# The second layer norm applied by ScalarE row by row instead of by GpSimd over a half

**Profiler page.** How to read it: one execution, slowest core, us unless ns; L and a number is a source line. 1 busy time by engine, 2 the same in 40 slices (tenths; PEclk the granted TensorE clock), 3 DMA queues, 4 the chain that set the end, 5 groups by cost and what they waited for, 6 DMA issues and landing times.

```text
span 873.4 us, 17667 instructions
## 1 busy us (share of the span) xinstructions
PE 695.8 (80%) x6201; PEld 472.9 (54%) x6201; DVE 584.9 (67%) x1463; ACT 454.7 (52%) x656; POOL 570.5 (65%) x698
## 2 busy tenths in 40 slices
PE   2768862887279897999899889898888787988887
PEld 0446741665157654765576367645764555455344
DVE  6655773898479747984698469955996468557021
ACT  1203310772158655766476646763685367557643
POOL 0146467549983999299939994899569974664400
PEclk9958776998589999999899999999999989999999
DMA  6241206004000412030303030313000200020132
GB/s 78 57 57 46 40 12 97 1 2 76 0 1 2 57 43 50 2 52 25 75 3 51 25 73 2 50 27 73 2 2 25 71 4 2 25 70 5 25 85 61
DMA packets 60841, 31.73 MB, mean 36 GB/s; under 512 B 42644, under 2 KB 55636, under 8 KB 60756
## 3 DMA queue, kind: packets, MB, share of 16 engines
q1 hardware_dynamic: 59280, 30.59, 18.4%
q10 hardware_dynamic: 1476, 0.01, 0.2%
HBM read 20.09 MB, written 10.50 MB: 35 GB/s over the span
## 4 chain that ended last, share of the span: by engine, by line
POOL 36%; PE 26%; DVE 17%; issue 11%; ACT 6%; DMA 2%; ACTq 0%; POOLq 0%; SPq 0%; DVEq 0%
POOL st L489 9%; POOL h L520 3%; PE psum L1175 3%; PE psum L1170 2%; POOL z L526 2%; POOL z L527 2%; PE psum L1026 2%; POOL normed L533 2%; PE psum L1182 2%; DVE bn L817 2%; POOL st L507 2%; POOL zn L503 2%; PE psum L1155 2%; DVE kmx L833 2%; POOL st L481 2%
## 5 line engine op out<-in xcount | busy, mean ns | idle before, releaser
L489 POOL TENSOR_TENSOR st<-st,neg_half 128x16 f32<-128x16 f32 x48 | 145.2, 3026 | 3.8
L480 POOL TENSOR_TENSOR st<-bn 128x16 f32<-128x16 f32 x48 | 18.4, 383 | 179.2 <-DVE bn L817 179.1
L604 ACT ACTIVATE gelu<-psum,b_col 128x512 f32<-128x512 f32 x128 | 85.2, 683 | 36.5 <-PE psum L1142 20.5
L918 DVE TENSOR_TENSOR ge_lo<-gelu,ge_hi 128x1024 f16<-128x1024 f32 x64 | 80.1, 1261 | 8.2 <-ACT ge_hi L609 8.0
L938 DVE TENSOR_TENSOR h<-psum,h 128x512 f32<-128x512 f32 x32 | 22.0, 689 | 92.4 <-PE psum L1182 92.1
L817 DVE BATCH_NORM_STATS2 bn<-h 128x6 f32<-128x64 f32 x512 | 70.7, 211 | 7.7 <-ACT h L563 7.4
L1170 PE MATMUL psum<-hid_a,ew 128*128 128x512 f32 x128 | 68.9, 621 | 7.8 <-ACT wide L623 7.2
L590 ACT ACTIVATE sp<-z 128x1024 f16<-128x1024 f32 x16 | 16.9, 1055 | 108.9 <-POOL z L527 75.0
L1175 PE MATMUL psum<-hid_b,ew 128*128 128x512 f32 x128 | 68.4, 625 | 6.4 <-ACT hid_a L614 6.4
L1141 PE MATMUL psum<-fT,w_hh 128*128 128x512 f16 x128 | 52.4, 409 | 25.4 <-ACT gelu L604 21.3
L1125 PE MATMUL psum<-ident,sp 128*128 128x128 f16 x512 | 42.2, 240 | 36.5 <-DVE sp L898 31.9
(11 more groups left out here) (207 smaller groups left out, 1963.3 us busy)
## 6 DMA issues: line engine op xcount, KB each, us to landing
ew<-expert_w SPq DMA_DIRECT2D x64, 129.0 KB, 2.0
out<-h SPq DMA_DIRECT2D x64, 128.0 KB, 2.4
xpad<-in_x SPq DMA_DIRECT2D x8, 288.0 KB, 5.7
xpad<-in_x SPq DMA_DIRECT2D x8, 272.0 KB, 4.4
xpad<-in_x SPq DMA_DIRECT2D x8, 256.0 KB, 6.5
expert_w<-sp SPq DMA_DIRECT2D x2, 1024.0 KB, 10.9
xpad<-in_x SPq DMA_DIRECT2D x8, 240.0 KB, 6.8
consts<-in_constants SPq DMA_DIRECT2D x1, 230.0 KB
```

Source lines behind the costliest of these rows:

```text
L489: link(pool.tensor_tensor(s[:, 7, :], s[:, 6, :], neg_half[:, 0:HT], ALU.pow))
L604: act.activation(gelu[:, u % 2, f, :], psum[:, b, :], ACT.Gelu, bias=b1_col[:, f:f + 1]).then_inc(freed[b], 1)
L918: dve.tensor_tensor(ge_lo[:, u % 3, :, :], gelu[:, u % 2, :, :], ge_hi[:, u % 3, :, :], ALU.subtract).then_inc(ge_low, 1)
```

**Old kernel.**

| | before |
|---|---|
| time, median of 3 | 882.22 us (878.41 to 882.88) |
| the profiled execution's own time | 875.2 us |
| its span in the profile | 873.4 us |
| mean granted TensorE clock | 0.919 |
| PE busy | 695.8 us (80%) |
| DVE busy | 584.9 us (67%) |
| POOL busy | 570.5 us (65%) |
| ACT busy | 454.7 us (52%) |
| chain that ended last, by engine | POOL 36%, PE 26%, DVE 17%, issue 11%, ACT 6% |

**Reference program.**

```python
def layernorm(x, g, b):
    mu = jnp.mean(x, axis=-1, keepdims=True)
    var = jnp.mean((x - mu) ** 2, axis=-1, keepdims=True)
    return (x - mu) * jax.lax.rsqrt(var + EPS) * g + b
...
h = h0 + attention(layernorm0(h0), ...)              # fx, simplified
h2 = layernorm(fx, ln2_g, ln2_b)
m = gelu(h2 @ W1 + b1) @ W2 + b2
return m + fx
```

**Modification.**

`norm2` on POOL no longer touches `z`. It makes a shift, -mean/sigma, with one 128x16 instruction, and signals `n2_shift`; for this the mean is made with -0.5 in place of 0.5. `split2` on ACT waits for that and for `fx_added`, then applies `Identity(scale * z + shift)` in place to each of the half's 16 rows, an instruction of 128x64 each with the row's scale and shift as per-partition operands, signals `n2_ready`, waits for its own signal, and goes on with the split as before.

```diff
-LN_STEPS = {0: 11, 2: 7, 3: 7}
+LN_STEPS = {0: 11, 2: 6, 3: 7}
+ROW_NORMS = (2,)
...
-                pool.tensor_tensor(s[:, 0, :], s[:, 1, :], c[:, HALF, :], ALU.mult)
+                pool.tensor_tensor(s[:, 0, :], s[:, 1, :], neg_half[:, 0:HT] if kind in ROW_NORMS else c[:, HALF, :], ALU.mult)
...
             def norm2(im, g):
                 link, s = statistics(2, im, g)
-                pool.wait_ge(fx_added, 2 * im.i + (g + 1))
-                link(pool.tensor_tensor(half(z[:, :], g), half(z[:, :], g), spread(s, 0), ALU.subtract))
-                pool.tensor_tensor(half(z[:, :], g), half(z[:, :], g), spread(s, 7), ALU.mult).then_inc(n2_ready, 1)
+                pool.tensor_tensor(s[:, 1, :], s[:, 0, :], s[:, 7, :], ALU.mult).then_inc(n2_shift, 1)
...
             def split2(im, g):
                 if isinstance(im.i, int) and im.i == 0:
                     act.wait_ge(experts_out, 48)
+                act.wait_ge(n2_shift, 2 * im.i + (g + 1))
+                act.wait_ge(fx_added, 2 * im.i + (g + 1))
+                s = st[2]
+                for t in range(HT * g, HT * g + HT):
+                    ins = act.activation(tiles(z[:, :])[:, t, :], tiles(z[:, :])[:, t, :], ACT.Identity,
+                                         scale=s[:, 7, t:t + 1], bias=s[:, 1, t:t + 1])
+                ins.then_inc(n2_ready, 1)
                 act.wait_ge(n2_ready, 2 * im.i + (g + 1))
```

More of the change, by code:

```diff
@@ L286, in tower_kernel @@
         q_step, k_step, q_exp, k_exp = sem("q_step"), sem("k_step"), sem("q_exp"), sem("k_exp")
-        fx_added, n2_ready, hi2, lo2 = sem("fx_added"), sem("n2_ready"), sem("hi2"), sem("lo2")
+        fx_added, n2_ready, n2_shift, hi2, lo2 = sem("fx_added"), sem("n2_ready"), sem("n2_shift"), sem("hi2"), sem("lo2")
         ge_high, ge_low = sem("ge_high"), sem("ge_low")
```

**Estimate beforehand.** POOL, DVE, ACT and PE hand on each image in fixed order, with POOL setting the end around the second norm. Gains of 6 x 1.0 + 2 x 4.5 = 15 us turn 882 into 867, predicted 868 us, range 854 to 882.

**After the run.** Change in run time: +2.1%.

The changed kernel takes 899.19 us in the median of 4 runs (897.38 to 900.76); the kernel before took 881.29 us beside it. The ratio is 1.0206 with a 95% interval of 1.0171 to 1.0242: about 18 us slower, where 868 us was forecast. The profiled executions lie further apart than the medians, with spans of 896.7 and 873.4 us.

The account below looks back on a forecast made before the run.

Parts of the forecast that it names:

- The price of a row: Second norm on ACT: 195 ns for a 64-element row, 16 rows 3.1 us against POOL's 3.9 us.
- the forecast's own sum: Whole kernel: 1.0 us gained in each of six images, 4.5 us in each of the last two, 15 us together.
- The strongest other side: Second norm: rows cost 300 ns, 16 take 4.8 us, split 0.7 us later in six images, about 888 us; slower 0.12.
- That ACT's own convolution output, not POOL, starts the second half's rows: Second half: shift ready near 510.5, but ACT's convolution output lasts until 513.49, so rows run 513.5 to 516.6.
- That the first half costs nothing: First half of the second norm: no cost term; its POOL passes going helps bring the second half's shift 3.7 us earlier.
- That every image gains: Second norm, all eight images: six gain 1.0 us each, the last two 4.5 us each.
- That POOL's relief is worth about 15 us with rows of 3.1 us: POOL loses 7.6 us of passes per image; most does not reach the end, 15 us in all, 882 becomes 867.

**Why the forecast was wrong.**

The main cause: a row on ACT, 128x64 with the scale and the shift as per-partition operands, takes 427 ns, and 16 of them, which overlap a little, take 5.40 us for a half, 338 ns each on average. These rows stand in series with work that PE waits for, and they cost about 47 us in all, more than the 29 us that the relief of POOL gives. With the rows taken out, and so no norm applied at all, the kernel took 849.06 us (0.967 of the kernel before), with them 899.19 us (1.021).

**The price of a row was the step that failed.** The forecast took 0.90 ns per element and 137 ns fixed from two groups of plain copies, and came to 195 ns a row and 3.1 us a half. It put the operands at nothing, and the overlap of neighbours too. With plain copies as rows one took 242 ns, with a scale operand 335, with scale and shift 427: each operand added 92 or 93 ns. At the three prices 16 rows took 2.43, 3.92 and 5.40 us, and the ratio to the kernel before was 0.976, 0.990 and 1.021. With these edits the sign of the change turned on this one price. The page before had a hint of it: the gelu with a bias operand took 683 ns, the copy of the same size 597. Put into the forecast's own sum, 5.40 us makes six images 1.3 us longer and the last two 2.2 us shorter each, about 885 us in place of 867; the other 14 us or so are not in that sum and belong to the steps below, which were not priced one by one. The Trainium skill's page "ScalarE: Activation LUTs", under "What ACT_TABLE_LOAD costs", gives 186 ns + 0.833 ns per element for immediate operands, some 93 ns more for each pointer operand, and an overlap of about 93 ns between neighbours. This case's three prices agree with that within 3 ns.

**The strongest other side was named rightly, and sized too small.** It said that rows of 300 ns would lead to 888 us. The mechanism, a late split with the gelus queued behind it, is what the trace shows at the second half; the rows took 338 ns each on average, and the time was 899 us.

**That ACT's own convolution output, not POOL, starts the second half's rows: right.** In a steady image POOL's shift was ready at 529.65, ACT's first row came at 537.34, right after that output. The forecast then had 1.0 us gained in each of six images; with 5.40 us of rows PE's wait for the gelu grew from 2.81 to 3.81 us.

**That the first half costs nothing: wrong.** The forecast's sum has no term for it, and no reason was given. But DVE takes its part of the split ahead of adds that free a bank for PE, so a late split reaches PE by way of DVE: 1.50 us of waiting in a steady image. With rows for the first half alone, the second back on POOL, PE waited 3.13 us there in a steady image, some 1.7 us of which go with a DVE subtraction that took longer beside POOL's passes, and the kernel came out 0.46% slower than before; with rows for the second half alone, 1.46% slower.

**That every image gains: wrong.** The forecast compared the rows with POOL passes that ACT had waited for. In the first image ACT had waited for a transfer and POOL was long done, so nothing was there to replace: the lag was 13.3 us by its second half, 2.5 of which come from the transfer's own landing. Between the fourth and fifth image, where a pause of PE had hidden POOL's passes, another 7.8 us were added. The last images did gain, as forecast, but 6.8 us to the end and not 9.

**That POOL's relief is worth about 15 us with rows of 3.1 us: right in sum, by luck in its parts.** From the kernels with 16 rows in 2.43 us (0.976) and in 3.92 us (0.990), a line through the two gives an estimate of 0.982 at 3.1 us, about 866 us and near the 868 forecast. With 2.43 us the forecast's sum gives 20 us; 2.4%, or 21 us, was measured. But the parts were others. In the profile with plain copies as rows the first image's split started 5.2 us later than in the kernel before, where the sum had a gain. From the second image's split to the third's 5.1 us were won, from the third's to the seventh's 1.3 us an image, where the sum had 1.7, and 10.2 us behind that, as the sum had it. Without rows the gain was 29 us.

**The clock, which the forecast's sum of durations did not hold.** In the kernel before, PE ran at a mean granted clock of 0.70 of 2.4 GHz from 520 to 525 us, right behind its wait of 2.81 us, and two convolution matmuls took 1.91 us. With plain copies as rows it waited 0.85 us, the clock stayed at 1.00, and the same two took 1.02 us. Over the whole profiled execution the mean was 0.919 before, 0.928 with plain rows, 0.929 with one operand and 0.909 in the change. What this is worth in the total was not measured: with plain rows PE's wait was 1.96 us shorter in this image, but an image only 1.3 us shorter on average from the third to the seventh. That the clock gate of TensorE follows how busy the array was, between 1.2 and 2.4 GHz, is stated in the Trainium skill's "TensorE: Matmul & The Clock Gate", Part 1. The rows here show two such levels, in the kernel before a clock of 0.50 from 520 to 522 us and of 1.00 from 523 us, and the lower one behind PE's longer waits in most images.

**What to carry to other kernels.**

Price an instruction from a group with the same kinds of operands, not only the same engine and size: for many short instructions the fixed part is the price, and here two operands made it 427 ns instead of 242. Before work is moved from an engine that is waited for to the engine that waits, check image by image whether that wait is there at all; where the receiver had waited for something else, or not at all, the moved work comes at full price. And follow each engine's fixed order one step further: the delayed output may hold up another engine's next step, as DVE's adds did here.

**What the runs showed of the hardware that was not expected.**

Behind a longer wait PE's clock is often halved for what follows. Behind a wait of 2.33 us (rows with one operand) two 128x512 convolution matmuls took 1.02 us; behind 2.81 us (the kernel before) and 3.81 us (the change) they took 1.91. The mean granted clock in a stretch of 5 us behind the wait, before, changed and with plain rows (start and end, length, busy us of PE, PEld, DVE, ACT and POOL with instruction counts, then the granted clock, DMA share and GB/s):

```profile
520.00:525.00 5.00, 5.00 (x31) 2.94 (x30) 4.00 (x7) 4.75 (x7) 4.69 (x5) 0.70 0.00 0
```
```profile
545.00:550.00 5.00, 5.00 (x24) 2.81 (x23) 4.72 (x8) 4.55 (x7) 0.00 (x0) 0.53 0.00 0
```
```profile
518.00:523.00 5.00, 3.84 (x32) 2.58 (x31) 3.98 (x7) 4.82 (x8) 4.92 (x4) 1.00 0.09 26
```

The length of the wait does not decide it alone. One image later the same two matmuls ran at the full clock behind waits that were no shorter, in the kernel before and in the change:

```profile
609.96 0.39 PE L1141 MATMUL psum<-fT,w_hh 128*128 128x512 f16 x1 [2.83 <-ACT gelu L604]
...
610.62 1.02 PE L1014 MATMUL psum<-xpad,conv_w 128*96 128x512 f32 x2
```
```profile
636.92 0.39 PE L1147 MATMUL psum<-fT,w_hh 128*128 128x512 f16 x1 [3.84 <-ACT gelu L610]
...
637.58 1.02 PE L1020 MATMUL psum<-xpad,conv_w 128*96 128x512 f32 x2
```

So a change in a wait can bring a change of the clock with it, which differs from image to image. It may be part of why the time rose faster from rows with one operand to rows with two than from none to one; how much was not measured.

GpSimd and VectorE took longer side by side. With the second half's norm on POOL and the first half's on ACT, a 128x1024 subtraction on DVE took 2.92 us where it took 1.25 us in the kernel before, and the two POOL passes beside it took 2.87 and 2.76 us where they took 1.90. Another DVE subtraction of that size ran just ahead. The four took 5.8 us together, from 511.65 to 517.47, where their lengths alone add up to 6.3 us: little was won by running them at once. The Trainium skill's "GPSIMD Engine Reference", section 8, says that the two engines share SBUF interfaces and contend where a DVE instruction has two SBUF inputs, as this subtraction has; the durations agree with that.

______________________________

Problem details
Find the string "mult" in the data. Report each line it appears in.

Exercise output
-                pool.tensor_tensor(s[:, 0, :], s[:, 1, :], c[:, HALF, :], ALU.mult)
+                pool.tensor_tensor(s[:, 0, :], s[:, 1, :], neg_half[:, 0:HT] if kind in ROW_NORMS else c[:, HALF, :], ALU.mult)
-                pool.tensor_tensor(half(z[:, :], g), half(z[:, :], g), spread(s, 7), ALU.mult).then_inc(n2_ready, 1)
+                pool.tensor_tensor(s[:, 1, :], s[:, 0, :], s[:, 7, :], ALU.mult).then_inc(n2_shift, 1)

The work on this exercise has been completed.